Despite Kamajiro Hotta's fierce opposition to unfair laws barring Japanese immigrant farmers from personal autonomy and social mobility in the Walnut Grove area, he was ultimately unable to prevent many devastating pieces of legislation from negatively impacting local asparagus farmers. The massive increase of anti-Japanese political and organizational movements in California following Yellow Peril arguments at the time ultimately diminished his influence. Furthermore, returning farmers to the California area that fought during World War I did not help the situation either because they felt that Japanese immigrant farmers were stealing their job opportunities.
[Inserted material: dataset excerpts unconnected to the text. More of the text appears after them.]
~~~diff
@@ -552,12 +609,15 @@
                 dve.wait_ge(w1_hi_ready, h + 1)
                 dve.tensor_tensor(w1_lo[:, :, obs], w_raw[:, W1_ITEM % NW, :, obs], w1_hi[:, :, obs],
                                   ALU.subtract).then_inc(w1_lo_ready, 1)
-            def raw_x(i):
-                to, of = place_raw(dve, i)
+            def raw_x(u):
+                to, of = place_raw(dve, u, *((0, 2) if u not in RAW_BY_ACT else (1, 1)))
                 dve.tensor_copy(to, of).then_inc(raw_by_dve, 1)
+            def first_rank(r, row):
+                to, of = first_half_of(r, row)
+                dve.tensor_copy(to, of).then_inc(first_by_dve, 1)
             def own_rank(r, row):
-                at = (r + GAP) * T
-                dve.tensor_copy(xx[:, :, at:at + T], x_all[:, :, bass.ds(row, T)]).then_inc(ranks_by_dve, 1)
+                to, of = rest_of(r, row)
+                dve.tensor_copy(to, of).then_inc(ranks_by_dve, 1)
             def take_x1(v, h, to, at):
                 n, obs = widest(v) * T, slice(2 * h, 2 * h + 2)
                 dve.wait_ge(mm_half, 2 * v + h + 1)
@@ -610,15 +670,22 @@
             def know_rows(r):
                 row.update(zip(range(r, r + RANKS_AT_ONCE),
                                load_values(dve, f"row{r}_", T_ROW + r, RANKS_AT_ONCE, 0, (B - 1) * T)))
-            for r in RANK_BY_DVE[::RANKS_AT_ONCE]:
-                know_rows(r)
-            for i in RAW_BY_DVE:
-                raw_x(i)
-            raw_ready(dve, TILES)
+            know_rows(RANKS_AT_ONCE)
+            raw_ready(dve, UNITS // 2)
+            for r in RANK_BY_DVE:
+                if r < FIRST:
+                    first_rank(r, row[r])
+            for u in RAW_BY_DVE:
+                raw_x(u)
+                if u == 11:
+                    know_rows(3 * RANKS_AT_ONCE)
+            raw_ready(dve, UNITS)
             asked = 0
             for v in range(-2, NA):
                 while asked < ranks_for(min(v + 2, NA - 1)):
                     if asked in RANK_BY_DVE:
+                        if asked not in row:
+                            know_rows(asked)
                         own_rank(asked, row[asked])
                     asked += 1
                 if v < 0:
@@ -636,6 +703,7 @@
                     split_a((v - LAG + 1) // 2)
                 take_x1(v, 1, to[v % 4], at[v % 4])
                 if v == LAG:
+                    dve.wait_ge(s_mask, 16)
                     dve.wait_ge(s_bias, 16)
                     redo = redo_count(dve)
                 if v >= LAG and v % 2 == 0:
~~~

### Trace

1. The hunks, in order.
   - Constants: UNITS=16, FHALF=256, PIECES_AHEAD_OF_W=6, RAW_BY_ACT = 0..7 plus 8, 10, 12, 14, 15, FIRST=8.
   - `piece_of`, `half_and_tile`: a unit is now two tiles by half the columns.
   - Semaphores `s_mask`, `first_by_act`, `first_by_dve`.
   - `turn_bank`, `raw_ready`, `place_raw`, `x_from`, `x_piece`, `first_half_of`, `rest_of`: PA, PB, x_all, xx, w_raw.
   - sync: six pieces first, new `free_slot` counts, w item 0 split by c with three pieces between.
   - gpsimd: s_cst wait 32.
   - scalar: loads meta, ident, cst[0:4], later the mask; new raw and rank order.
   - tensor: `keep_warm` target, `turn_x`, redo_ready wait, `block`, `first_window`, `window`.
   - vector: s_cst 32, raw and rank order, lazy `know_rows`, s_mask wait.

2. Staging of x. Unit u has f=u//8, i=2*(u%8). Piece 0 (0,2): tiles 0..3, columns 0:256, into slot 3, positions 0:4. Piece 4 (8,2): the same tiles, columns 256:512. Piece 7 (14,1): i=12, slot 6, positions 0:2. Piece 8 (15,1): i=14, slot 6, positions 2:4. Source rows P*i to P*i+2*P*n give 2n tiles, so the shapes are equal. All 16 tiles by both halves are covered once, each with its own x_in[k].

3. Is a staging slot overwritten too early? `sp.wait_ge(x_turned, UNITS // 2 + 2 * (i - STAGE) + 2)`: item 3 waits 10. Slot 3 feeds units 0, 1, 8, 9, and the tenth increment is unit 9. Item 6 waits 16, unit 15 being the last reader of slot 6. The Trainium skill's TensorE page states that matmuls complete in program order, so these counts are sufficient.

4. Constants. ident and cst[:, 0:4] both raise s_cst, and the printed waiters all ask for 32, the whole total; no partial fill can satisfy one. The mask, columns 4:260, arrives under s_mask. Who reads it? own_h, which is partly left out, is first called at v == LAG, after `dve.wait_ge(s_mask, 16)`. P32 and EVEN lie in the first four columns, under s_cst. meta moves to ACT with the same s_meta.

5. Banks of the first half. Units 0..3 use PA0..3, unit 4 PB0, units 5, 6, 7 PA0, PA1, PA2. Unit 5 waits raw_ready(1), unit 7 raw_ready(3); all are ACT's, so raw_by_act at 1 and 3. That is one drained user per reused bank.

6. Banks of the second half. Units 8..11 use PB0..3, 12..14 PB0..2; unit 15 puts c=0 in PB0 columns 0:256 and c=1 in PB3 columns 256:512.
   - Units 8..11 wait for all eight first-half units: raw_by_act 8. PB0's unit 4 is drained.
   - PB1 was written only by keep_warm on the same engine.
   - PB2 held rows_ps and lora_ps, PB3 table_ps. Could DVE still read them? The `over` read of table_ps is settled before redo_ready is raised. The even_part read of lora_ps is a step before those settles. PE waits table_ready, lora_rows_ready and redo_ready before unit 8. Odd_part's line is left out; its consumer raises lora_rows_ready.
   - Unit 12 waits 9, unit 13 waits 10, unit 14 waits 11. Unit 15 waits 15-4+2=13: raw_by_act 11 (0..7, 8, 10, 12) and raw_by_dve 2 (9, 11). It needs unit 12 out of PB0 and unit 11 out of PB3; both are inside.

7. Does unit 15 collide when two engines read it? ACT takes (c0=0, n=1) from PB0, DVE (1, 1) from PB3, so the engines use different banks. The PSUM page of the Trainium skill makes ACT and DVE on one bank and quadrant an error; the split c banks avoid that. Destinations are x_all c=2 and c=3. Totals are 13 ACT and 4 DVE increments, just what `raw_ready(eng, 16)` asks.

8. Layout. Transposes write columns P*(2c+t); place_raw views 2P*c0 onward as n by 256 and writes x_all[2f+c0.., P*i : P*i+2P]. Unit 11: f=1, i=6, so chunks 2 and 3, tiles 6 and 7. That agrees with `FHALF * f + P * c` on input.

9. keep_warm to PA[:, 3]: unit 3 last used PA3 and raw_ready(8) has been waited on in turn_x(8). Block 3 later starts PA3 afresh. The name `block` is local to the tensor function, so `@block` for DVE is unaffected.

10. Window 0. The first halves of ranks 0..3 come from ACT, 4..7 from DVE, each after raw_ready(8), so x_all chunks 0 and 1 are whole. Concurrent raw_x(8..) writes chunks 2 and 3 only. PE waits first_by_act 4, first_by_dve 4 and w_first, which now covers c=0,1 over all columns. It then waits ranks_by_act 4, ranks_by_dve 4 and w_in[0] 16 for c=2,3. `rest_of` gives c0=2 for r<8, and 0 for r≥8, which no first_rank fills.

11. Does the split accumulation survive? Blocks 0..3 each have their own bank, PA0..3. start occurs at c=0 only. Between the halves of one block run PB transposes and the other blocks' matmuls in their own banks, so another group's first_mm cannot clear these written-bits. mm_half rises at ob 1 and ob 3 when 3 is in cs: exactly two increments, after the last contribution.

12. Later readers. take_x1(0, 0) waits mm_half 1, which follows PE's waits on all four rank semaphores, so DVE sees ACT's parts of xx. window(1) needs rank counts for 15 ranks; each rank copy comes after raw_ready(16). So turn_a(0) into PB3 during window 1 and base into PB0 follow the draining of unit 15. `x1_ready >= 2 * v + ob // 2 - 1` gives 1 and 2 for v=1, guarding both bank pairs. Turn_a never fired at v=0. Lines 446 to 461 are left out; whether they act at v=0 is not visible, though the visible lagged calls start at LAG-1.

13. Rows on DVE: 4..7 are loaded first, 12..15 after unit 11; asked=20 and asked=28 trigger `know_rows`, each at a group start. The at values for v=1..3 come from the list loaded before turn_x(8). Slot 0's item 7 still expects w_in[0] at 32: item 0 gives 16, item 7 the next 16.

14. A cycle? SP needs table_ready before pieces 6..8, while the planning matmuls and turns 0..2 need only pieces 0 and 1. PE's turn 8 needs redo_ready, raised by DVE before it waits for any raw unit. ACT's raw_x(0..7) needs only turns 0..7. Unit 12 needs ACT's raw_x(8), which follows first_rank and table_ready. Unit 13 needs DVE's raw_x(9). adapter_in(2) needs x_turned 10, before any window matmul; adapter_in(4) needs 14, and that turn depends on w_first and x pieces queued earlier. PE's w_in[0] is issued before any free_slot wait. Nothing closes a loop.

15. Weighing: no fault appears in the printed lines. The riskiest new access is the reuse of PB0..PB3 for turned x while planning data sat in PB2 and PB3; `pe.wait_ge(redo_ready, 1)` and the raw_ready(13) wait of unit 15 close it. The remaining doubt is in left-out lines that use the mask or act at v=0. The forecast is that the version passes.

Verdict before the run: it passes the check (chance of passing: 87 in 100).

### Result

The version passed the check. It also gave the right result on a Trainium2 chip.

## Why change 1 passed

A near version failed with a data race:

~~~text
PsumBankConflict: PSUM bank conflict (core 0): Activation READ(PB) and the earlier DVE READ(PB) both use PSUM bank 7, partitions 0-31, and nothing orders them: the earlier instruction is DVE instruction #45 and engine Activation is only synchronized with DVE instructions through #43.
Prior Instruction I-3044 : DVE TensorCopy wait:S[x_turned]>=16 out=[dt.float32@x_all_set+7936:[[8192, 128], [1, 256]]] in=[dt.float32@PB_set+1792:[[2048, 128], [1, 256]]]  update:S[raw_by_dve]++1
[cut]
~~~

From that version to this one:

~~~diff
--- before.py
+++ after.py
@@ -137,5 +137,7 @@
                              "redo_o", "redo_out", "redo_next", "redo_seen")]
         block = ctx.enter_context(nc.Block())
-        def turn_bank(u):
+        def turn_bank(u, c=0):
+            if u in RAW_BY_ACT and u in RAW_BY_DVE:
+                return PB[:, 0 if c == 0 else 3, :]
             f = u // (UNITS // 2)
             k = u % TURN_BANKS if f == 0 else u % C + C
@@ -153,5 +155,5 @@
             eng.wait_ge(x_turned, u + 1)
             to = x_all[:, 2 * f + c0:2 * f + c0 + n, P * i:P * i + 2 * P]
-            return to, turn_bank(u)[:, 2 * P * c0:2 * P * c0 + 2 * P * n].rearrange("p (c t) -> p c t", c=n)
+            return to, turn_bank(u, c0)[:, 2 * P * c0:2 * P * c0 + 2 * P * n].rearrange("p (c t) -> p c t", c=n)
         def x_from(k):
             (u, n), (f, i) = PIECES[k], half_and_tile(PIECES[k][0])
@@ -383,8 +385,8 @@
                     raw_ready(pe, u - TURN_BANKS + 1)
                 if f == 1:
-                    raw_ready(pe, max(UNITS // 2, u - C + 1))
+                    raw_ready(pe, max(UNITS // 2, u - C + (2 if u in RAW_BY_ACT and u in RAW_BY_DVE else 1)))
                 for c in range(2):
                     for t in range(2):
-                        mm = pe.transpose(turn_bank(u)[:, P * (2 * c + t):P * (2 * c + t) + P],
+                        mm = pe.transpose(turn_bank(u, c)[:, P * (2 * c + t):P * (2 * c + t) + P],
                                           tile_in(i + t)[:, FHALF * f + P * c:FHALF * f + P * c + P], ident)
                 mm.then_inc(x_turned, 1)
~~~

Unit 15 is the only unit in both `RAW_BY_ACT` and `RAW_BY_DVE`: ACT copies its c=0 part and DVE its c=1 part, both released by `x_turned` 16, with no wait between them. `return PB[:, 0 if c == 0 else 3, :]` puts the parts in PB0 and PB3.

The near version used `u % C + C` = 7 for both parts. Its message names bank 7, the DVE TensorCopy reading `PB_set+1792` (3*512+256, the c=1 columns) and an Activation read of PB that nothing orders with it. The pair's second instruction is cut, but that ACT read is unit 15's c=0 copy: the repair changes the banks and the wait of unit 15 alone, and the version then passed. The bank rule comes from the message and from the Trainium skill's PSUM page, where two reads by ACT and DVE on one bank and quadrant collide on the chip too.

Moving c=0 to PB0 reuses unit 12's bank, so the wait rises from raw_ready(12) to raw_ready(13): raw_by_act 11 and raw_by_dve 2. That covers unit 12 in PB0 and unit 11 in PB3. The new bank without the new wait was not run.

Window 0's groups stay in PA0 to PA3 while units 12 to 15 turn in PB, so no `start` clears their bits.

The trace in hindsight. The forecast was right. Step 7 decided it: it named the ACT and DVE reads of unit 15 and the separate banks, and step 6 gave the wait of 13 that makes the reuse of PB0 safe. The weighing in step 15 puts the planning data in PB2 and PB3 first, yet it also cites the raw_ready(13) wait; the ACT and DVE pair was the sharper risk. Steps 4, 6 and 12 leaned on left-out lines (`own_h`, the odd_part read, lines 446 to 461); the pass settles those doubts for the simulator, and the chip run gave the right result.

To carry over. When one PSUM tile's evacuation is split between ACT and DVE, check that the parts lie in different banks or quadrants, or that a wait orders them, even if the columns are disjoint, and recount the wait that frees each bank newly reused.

As a result of all the aforementioned sources of political tension between whites and Japanese immigrant farmers during the early 20th century, the California state government passed anti-alien farming legislation like the California Alien Land Law of 1913. The 1913 law prohibited "aliens ineligible for citizenship" from purchasing, but permitted the leasing of land for a term of up to three years. In effect, this prevented first-generation issei Japanese immigrants from owning land individually or collectively, forcing them into a system of land tenure where they had to lease land from wealthy white landowners. In Los Angeles, the 1913 law led to the development of a triracial hierarchy in the agricultural industry with Japanese farmers occupying the middle position between white land owners, whom they leased land from, and Mexican farmworkers hired by Japanese tenant farmers. Despite the passage of this restrictive law, Japanese Americans found a way to circumvent the legislation by using the names of their US-born children for land leases. Furthermore, they found other loopholes in the policy such as being paid in the form of stocks for companies that owned agricultural land. In 1920, these loopholes were made inaccessible when the California state government revised the original 1913 version of the law.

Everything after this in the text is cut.